Guy de Maupassant, une vie de liberté jusqu’à la folie
Le nouveau documentaire de la Grande Librairie s’attaque à l’immense écrivain du réel, anticonformiste avéré aux multiples paradoxes, notamment dans son rapport aux femmes.
Les Docs de la Grande Librairie, Guy de Maupassant, France 5, 21 h 5
François Busnel ose la plongée vertigineuse dans l’univers du célébrissime, mais mystérieux Guy de Maupassant (1850-1893). Il est l’un des plus grands auteurs français, figure du réalisme qui hante les programmes scolaires des collégiens depuis plus d’un siècle et, pourtant, il n’est souvent connu de sa vie que ses tourments sombres et la maladie qui l’emporte à l’âge de 42 ans. Avec passion, François Busnel n’épargne aucun détail pour faire connaître l’auteur dans son entièreté et remplir une nouvelle fois sa mission : interroger pour mieux dénouer les liens entre la vie de l’auteur et son oeuvre.
UN GÉNIE DU DÉTAIL
Qui était Guy de Maupassant ? L’enfant, puis l’adolescent, est décrit comme très sauvage et rebelle. Il appartient à la nature, sa passion pour la chasse et la mer en témoigne. C’est, surtout, un génie du détail, empreint d’une liberté absolue. Adolescent, il ne supporte pas l’internat qui sent la prière, il ne veut appartenir à aucune religion, aucun dogme, où il range d’ailleurs l’amour… Il traverse la guerre franco-allemande, marquée par l’incompétence et la lâcheté des petits officiers, vit le soulèvement de la Commune écrasée dans le sang, mais reste totalement apolitique. Plus tard, c’est son obsession pour la folie, le dédoublement de soi, qui aboutira à un de ses plus grands chefsd’oeuvre, le Horla.

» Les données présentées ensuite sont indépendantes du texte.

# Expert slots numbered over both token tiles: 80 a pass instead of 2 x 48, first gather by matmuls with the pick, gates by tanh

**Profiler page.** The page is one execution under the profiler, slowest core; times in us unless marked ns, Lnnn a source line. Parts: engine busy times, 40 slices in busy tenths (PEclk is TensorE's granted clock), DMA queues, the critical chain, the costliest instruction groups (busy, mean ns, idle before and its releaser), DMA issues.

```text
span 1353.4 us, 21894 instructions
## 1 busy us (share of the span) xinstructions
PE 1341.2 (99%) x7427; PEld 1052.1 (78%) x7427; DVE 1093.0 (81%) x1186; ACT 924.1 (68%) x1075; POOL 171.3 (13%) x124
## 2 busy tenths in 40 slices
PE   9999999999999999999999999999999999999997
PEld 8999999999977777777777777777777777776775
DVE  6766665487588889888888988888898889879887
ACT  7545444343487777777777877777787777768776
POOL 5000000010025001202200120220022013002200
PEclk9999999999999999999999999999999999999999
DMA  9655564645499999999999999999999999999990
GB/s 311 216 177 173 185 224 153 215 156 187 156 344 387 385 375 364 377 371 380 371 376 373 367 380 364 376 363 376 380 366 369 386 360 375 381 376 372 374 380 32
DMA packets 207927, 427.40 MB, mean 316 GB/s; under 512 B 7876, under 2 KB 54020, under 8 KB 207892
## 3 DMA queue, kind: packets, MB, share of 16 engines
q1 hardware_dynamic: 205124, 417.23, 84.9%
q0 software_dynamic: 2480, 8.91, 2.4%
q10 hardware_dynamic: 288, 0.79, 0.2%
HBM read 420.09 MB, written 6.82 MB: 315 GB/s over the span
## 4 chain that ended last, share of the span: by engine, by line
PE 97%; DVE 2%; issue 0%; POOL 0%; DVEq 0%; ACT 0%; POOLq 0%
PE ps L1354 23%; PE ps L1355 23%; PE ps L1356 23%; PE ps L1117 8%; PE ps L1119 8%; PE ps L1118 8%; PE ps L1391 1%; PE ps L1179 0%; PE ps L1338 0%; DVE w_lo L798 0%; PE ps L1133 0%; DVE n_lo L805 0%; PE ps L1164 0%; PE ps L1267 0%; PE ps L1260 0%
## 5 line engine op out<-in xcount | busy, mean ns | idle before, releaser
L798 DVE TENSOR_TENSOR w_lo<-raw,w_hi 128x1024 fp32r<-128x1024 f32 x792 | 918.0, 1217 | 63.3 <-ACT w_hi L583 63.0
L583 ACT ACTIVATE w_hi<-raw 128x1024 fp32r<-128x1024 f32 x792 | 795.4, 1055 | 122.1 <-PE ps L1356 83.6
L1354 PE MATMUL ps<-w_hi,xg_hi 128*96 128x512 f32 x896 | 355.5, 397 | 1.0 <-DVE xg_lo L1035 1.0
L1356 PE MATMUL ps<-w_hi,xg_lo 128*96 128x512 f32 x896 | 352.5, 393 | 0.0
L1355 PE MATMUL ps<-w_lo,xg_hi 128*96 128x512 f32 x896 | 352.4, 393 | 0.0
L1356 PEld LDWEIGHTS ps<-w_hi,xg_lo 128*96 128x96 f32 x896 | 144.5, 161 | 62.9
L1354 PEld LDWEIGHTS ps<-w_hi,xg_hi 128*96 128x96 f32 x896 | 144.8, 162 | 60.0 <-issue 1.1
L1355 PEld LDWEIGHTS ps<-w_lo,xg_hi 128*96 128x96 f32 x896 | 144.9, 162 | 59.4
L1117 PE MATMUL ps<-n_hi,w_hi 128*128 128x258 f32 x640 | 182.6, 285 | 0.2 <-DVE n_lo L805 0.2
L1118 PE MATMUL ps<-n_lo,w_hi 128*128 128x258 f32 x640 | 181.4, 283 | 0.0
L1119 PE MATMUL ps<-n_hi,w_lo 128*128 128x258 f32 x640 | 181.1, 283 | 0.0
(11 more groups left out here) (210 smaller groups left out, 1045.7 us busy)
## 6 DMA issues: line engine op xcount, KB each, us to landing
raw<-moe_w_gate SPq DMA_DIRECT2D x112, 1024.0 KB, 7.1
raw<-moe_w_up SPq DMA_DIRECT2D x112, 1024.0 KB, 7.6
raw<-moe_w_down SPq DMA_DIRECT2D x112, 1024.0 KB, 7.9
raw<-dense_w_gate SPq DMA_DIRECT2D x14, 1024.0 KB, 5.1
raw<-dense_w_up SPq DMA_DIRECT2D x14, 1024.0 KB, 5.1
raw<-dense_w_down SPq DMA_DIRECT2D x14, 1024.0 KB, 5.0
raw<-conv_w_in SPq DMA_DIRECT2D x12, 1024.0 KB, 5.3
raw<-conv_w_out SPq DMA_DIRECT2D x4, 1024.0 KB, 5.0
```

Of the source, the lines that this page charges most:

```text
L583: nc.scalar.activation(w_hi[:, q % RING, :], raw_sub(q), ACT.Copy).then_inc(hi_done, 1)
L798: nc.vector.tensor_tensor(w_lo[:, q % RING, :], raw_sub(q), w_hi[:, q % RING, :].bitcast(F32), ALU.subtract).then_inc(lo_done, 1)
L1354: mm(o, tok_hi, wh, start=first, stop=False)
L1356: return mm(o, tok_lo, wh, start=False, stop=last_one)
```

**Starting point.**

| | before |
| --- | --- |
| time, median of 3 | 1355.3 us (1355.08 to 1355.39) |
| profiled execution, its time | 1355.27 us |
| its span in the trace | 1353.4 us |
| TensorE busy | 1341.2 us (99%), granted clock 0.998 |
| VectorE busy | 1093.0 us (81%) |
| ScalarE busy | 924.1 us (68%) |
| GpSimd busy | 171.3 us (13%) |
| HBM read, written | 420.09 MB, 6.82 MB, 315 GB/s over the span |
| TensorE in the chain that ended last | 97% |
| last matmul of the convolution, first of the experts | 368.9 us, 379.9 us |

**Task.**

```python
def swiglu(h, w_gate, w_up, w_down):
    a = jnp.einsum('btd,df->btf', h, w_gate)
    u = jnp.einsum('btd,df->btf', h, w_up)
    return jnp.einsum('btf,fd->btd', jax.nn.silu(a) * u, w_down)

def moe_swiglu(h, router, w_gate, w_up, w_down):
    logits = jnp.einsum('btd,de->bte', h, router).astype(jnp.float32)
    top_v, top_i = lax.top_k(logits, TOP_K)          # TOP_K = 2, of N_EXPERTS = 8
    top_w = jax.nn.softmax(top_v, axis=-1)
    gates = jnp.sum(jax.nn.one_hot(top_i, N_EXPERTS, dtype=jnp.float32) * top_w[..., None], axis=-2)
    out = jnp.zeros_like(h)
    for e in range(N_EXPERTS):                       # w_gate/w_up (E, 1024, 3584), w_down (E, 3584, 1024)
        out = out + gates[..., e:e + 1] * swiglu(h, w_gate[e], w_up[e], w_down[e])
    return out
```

François Busnel, appuyé par plusieurs écrivains et universitaires, n’hésite pas à explorer sa vie jusque dans ses plus grands paradoxes, notamment son rapport aux femmes. Sa mère, passionnée de littérature, constitue une figure clef pour comprendre l’auteur, qui souffrira toute sa vie de l’absence de son père. À l’image de celui-ci, Maupassant développe une addiction aux bordels, où il enchaîne les prostituées sans aucun jugement moral. Comme son frère et son oncle, il contracte la syphilis. Entre peur et désespoir, cette condamnation à mort révèle chez lui une dimension sadique. Il se dit fier de sa vérole et se réjouit de coucher avec des prostituées, puis de leur annoncer la tragique nouvelle. Mais il incarne aussi un écrivain sensible aux maux des prostituées et « pauvresses » qu’il côtoie, s’attache à décrire l’assujettissement des femmes de l’époque, dont il est bien conscient. Le documentaire omet tout de même de reconnaître que, à l’instar de ses confrères, l’écrivain, comme ses contemporains masculins, dresse presque toujours des portraits féminins aux destins tragiques.
GUSTAVE FLAUBERT, SON MENTOR
Sur les bancs de la fac de droit de Paris, puis au ministère des Finances, en passant par les salons littéraires et le groupe de Médan, le documentaire met à l’honneur toute sa construction d’écrivain, épaulée par son mentor et meilleur ami, Gustave Flaubert. L’auteur de Madame Bovary lui apprend à écrire, et, comme l’explique Olivier Frébourg, fait « l’école du regard », pour décrire le moindre objet avec précision et justesse. En fin de compte, « le chef-d’oeuvre de Flaubert, c’est Maupassant, analyse Éric-emmanuel Schmitt. C’est sa plus belle oeuvre ».
L’écrivain dresse presque toujours des portraits féminins aux destins tragiques.